I first met him back in the late 1990s, when he was in the radio business working for KSPN. He was a fun guy — outgoing, always good with a wise crack, and a very solid skier. But I didn’t see him as the kind of guy who would end up being a corporate flack for SkiCo. It turns out he was tailor made for the job. Honest and endearing, he was always there with the truth and a quip.
His job was multifaceted, as he worked to get company messages out to the local public while also endeavoring to inspire ski and travel journalists from around the world to tell the Aspen story to their audiences. He has many admirers among those in the global ski media who relished the opportunity to ski first tracks with him followed by a pancake breakfast at Bonnie’s, as he regaled them with Aspen lore.
Often irreverent, two of my favorite Hanle-isms are, “Of course I’m not at my desk … I’m in PR!!” which is only outdone by the truism, “Marketing buys ads, PR buys drinks.” Both brought guaranteed laughs and gestured toasts whenever he uttered them.

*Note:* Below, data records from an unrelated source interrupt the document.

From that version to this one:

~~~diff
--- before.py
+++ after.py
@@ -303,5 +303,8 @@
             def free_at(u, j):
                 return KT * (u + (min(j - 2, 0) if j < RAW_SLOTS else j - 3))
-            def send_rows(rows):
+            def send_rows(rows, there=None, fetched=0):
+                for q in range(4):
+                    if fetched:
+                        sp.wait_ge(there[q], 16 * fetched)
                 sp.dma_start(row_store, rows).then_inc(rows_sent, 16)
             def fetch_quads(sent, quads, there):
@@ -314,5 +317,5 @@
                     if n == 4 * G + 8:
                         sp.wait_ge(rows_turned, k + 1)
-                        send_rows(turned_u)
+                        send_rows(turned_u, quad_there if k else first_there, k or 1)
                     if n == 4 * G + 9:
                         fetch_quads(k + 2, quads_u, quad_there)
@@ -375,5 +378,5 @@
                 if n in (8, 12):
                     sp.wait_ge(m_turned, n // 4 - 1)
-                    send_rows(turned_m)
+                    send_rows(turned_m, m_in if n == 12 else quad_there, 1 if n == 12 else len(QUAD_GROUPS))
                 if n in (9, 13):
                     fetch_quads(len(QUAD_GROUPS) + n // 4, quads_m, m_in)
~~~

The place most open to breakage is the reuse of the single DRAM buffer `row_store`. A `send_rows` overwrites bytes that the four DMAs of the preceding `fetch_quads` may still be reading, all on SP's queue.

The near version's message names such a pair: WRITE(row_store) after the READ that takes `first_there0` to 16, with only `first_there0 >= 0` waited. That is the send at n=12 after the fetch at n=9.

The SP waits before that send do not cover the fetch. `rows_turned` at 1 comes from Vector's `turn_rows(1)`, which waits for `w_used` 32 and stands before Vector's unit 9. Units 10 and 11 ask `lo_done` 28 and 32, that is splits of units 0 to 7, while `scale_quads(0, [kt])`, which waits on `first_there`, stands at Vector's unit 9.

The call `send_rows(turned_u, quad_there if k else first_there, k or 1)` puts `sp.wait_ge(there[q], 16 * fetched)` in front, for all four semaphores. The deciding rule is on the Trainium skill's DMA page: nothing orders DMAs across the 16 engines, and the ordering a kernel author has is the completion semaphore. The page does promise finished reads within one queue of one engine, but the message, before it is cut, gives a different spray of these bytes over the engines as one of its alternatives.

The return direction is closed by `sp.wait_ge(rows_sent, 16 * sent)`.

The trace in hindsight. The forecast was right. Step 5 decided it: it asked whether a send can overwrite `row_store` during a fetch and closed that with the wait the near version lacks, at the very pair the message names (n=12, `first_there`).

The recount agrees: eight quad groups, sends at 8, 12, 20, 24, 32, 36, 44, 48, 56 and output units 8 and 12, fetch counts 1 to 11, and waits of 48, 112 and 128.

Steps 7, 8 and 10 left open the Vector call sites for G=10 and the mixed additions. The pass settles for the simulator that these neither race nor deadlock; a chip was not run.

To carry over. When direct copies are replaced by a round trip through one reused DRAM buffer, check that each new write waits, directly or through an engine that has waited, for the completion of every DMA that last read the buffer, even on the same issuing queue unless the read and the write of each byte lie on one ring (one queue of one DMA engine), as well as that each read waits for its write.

When he began with SkiCo, Pat O’Donnell was the president and CEO, but in 2006, Mike Kaplan took the reins of the company, and he and Hanle worked closely throughout his entire tenure until Kaplan’s retirement in 2023. Over the years, anytime anything happened on our mountains, it was Hanle who worked on the messaging and made the announcement as the company spokesperson. If the season was going to open early or if there was a death on the slopes or the FIS was bringing the World Cup to Aspen or new terrain was opening, good or bad, it was him who was the spokesperson for the company. And the community of local journalists at both papers trusted and relied on him.
Hanle’s skill set was vast, and he had a great sense for selecting his supporting team of public relations professionals over the years. The town is filled with many who cut their teeth in communications while working for Hanle. It was more than a job; it was an adventure.
He also had the unique ability to speak the language of the community when he made announcements. He did not talk like a corporate spokesperson but rather like the skier he is.
For example, in 2005, three years after the Highland Bowl first opened, he was asked by the Aspen Daily News about a December closure from an avalanche. Pulling no punches, he told the paper: “After that big storm, the middle slid. It’s not unusual — the place up there is a wild zone. The wind and weather and everything changes. This isn’t normal, abnormal, or anything else,” he said.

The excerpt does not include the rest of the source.